In an apparent defeat for television broadcasters and their supporters, the FCC has voted 5-0 to retire dual carriage of must-carry television stations effective this December.
The ruling means that cable operators will no longer have to deliver dual analog and digital feeds of must-carry signals to subscribers, as they have for the past (at least) three years. As a replacement strategy, the commission found that low-cost converter boxes would satisfy the obligation to bring must-carry stations to viewers. Exactly how these would be distributed is yet to be determined.
Some niche broadcasters had wanted the three-year rule extended, arguing that 30 million viewers would lose access to religious, ethnic and general interest programming if the rule is abolished.

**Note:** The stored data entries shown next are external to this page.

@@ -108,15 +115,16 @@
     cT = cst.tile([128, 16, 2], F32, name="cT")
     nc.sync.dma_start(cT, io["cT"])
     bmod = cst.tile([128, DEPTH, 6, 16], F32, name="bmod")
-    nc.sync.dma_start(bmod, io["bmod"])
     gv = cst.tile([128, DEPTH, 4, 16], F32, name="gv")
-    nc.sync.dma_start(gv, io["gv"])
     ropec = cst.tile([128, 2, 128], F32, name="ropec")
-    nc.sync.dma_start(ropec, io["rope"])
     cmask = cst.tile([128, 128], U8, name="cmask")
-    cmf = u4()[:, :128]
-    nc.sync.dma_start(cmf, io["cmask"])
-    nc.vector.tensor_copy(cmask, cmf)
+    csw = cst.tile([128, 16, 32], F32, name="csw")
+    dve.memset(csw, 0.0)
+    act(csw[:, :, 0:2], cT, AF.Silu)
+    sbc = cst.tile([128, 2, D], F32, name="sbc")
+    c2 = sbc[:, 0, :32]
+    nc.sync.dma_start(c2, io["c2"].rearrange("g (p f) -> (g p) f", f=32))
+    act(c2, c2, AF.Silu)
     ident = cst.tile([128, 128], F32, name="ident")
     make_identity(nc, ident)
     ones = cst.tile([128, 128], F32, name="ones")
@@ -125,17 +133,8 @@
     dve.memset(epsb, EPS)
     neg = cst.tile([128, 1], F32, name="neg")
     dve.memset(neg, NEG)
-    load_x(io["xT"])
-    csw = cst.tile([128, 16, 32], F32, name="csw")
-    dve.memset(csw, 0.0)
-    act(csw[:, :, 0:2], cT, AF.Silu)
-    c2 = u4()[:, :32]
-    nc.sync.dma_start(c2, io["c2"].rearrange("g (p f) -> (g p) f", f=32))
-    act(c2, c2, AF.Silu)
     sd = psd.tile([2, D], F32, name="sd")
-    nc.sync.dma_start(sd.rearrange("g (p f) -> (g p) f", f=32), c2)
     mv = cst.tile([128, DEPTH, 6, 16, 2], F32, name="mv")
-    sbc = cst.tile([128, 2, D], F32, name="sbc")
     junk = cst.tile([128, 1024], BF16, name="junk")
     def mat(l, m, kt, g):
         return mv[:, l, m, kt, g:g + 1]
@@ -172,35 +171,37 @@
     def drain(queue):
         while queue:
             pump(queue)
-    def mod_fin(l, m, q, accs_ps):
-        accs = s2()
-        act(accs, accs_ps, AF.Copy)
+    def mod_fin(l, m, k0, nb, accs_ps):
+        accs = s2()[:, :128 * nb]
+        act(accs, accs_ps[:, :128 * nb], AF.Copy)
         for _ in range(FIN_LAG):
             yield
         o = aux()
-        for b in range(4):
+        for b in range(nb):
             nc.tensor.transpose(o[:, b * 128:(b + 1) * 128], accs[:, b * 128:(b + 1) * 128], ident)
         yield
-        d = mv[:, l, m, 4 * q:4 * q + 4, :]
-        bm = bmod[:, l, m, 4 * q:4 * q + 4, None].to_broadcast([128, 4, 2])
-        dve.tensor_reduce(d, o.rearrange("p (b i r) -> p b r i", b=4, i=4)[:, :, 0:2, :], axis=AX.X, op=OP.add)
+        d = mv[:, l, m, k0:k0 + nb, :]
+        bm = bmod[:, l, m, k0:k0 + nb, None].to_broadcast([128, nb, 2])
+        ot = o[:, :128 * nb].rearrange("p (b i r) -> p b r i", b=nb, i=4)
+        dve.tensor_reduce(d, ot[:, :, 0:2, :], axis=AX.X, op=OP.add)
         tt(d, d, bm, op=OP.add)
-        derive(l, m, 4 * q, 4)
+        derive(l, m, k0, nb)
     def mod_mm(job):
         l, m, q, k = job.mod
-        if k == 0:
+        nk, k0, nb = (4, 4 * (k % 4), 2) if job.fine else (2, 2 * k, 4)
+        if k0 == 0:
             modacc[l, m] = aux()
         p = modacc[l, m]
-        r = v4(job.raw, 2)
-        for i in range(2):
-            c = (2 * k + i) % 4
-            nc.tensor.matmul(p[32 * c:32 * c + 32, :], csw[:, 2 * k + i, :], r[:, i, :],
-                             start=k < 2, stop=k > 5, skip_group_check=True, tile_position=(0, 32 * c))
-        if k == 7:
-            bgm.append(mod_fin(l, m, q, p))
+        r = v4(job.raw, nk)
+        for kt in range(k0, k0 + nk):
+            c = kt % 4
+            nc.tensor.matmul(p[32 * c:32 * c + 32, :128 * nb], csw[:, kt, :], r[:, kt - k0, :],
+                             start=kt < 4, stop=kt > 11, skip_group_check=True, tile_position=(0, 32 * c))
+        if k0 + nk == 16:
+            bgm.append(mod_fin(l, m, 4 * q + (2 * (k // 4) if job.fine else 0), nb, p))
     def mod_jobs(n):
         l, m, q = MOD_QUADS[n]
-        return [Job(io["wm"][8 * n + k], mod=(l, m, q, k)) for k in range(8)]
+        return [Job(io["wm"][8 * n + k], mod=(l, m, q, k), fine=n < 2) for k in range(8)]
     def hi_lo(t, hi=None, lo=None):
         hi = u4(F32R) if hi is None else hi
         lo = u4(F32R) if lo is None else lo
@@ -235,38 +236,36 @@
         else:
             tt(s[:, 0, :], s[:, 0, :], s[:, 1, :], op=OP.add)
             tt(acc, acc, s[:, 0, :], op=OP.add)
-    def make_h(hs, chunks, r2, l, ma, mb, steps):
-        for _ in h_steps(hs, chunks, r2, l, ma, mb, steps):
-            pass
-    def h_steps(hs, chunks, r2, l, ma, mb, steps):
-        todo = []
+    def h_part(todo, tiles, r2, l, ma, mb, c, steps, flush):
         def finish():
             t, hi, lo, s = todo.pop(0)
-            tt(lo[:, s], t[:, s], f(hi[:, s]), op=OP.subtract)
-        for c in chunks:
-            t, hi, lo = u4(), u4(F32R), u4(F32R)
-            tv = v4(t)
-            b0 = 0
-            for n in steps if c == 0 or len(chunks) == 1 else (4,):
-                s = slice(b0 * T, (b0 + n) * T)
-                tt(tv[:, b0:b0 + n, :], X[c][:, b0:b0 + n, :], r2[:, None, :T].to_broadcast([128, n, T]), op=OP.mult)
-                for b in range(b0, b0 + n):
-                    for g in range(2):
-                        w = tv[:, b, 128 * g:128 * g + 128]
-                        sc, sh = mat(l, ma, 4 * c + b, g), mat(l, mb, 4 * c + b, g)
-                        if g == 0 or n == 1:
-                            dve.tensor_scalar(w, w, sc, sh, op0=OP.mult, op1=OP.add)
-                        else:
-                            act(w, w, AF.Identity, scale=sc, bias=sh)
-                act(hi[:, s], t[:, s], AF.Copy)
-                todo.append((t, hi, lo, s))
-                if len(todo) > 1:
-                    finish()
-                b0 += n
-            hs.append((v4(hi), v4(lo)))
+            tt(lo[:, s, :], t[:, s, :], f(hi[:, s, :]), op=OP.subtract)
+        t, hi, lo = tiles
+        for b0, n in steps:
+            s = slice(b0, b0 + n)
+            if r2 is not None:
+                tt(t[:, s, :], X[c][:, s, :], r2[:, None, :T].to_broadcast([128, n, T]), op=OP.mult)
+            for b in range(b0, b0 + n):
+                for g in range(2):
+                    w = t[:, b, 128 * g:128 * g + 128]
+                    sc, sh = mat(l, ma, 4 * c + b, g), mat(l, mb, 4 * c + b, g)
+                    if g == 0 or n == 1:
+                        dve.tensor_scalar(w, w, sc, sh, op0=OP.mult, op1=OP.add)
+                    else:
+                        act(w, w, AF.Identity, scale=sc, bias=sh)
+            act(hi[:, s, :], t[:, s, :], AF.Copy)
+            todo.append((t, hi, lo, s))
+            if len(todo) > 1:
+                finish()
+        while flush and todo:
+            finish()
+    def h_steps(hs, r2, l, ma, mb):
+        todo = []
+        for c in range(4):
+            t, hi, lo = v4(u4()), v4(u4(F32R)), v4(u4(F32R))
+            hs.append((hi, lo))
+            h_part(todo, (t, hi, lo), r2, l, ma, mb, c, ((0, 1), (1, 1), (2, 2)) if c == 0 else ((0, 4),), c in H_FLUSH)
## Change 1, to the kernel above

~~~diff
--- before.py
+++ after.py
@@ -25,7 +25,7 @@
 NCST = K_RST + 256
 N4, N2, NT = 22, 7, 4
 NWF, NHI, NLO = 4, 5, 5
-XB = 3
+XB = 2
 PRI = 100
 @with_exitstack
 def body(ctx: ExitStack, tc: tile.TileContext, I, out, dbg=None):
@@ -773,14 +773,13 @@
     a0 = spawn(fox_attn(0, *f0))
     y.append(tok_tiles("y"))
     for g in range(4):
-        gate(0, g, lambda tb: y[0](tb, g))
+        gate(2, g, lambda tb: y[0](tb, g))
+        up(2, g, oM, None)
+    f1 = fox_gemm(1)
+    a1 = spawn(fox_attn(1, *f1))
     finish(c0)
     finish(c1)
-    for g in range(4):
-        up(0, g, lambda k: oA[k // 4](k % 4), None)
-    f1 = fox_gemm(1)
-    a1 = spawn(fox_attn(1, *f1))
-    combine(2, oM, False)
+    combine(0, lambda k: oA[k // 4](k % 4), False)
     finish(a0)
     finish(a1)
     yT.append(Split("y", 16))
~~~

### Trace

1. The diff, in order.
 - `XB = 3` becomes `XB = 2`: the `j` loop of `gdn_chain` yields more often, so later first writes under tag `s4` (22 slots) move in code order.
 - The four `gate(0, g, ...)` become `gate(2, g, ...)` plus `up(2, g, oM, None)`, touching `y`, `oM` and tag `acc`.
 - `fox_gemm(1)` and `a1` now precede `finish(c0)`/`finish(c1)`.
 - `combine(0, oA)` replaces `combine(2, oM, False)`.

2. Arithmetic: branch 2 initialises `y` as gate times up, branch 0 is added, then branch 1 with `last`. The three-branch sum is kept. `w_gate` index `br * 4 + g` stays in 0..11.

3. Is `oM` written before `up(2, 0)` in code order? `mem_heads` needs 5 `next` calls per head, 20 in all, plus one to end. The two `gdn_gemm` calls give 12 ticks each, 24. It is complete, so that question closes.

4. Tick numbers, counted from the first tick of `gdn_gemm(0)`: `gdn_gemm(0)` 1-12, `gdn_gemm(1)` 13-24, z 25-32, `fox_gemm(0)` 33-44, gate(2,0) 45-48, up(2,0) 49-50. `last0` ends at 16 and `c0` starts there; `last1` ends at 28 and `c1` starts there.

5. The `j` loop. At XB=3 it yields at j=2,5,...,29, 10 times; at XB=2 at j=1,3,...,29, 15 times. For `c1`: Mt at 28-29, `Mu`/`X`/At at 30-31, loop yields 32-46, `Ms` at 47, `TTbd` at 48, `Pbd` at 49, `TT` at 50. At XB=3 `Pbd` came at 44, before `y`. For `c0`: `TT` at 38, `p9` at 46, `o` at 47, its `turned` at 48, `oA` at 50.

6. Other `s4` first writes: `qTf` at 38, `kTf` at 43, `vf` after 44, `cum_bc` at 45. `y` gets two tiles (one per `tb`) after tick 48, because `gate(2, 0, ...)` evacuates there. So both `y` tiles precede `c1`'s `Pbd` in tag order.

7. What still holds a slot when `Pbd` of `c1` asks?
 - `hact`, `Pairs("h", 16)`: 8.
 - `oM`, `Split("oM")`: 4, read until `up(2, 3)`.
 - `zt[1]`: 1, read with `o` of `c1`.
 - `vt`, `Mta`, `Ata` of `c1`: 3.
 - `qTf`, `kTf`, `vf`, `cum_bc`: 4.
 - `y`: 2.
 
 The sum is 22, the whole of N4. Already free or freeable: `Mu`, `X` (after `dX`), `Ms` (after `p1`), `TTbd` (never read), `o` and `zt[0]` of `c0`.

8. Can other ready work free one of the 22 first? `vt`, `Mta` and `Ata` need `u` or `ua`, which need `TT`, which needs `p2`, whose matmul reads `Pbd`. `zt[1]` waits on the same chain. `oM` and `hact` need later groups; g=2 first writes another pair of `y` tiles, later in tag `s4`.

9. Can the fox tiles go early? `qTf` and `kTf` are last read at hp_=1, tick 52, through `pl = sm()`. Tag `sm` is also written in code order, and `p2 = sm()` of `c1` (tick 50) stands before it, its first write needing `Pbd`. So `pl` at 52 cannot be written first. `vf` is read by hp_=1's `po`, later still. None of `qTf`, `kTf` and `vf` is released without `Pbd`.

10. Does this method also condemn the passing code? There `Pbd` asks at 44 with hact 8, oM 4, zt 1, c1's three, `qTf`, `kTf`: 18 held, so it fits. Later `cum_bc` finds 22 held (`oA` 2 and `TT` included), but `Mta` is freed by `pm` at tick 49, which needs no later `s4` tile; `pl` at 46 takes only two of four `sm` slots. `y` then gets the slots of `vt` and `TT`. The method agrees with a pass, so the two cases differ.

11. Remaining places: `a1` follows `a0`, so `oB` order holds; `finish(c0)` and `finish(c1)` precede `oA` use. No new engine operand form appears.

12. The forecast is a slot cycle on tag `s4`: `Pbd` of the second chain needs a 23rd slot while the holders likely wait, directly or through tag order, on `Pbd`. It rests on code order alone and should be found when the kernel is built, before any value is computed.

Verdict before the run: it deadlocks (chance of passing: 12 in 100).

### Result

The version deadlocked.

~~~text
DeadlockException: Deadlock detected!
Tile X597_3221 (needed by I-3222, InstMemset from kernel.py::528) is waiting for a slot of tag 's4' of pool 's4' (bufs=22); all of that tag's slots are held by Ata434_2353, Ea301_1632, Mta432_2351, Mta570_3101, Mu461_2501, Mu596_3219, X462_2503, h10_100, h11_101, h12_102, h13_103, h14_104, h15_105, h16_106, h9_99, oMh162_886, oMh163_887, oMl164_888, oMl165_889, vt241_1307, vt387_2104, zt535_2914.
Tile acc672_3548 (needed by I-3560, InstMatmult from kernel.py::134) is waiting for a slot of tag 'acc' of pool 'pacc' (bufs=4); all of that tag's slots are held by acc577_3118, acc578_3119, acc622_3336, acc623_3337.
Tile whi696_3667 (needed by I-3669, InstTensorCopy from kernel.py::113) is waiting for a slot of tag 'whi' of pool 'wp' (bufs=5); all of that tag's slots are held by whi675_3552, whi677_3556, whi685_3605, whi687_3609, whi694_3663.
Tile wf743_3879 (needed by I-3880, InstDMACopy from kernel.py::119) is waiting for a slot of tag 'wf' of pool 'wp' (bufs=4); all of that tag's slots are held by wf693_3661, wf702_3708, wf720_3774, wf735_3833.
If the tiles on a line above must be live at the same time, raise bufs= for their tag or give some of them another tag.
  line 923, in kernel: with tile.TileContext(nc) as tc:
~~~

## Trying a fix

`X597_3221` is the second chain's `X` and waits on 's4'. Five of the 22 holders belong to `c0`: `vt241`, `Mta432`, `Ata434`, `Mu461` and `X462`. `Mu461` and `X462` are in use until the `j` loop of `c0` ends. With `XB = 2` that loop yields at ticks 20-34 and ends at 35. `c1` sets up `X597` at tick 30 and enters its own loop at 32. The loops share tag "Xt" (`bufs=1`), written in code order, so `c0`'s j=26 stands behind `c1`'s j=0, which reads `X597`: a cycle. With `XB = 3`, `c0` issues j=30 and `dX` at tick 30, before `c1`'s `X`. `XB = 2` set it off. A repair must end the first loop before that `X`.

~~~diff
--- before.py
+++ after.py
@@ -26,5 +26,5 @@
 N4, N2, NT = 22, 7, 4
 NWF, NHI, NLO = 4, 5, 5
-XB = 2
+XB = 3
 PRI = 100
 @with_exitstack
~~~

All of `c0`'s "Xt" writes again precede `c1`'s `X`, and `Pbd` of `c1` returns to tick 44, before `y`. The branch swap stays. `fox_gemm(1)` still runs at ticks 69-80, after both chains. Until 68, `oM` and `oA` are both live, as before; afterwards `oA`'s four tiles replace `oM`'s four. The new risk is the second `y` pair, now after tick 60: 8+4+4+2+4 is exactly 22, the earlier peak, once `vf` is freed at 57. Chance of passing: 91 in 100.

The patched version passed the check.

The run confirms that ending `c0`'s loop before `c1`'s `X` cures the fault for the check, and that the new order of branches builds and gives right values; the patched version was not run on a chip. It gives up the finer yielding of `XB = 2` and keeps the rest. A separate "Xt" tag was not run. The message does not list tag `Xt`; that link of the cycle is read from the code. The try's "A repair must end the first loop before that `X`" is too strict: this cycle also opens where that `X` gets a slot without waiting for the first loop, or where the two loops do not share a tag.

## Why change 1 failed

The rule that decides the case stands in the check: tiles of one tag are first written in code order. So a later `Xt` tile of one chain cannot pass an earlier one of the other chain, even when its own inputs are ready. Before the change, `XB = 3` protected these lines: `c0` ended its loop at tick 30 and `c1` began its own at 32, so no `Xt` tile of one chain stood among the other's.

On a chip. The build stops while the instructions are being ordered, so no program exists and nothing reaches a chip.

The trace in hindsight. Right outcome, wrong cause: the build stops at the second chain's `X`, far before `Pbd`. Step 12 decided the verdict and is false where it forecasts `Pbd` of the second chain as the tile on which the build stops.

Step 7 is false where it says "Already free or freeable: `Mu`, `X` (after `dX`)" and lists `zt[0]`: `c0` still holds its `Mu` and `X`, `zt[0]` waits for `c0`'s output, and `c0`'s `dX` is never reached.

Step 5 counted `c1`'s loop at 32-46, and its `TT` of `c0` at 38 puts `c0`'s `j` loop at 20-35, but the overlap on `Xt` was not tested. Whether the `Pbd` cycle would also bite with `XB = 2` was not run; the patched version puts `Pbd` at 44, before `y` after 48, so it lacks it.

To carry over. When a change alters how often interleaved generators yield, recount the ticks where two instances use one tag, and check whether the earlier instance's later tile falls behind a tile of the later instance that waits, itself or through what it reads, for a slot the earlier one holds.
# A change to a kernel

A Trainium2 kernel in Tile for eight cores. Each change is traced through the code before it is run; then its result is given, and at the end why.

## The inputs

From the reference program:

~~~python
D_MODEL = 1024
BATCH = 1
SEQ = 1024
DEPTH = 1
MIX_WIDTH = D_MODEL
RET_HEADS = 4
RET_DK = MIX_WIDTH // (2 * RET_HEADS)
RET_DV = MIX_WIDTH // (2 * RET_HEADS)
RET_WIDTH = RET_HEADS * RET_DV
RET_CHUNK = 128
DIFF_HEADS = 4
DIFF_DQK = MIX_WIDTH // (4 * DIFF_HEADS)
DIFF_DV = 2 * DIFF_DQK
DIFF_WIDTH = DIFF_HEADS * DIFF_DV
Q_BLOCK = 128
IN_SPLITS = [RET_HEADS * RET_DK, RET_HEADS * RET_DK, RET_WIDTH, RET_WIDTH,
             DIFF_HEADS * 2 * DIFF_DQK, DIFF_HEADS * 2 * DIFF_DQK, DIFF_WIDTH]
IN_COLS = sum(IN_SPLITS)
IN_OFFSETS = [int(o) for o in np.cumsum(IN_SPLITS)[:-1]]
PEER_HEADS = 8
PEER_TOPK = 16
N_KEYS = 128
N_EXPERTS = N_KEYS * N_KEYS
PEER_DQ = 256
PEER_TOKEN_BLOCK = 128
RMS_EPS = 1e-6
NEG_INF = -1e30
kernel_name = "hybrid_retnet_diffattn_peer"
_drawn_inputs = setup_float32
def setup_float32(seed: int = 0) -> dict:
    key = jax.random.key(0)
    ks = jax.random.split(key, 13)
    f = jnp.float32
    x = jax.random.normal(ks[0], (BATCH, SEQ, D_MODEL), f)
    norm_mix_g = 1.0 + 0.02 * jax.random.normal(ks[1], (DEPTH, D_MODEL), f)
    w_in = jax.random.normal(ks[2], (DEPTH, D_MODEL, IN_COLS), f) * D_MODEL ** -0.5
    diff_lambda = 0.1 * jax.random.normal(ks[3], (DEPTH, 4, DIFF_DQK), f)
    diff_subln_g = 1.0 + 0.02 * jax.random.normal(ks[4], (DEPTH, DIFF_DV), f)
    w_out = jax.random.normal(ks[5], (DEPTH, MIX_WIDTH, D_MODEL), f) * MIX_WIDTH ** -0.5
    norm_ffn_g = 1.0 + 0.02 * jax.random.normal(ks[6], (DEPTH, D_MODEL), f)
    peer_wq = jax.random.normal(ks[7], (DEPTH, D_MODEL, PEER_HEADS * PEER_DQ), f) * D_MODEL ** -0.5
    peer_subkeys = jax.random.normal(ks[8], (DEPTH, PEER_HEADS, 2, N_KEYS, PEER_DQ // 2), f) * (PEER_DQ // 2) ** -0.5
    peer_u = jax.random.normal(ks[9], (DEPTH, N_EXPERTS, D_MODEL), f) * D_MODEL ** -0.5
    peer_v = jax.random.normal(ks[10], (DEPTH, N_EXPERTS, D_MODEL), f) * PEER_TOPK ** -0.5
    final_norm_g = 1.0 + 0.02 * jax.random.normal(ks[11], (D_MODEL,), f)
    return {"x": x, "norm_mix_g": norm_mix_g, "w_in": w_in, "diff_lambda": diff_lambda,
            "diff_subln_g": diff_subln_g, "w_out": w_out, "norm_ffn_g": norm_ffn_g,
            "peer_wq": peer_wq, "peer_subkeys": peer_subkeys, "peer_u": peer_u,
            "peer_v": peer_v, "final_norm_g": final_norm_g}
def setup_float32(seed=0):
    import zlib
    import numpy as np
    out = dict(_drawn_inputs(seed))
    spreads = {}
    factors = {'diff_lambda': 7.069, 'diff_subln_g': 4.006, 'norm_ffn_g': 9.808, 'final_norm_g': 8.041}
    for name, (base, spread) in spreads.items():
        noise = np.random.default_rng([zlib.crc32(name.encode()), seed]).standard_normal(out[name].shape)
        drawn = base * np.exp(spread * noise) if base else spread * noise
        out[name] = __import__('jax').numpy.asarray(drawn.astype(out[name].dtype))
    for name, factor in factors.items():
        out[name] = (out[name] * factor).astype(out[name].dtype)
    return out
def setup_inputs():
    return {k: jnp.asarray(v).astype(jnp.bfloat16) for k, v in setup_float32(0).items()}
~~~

As first reported by John Eggerton in Broadcasting & Cable online, the order had to be addressed by June 12, or the current viewability rule would have sunset and ended carriage immediately. Essentially, what the FCC did was to extend it for a six-month transition period.
Broadcasters had pushed to extend the six-month transition period beyond December, but apparently lost support among the Commissioners.
FCC Commissioner Mignon Clyburn said her vote on the issue did not come easily.
“Cable providers have committed to this office that they will make the transition as painless as possible and that if needed, set-top boxes will be widely available, at an extremely low (if any) cost, easy to get, and easy to install. I will hold them to that commitment,” Clyburn said. “This step is the one of the biggest examples of a trust-based approach in quite some time, and yes, it comes with some anxiety.”
Clyburn had been under pressure not to end the rule from minority religious broadcasters, who protested at the commission.
As per B&C's Eggerton, Rep. Mike Quigley (D-Ill.) wrote to the commissioners before the vote asking them to renew the rule, or at least make the transition a year instead of six months. It was, he said, a firewall against limiting choices or raising costs for programming.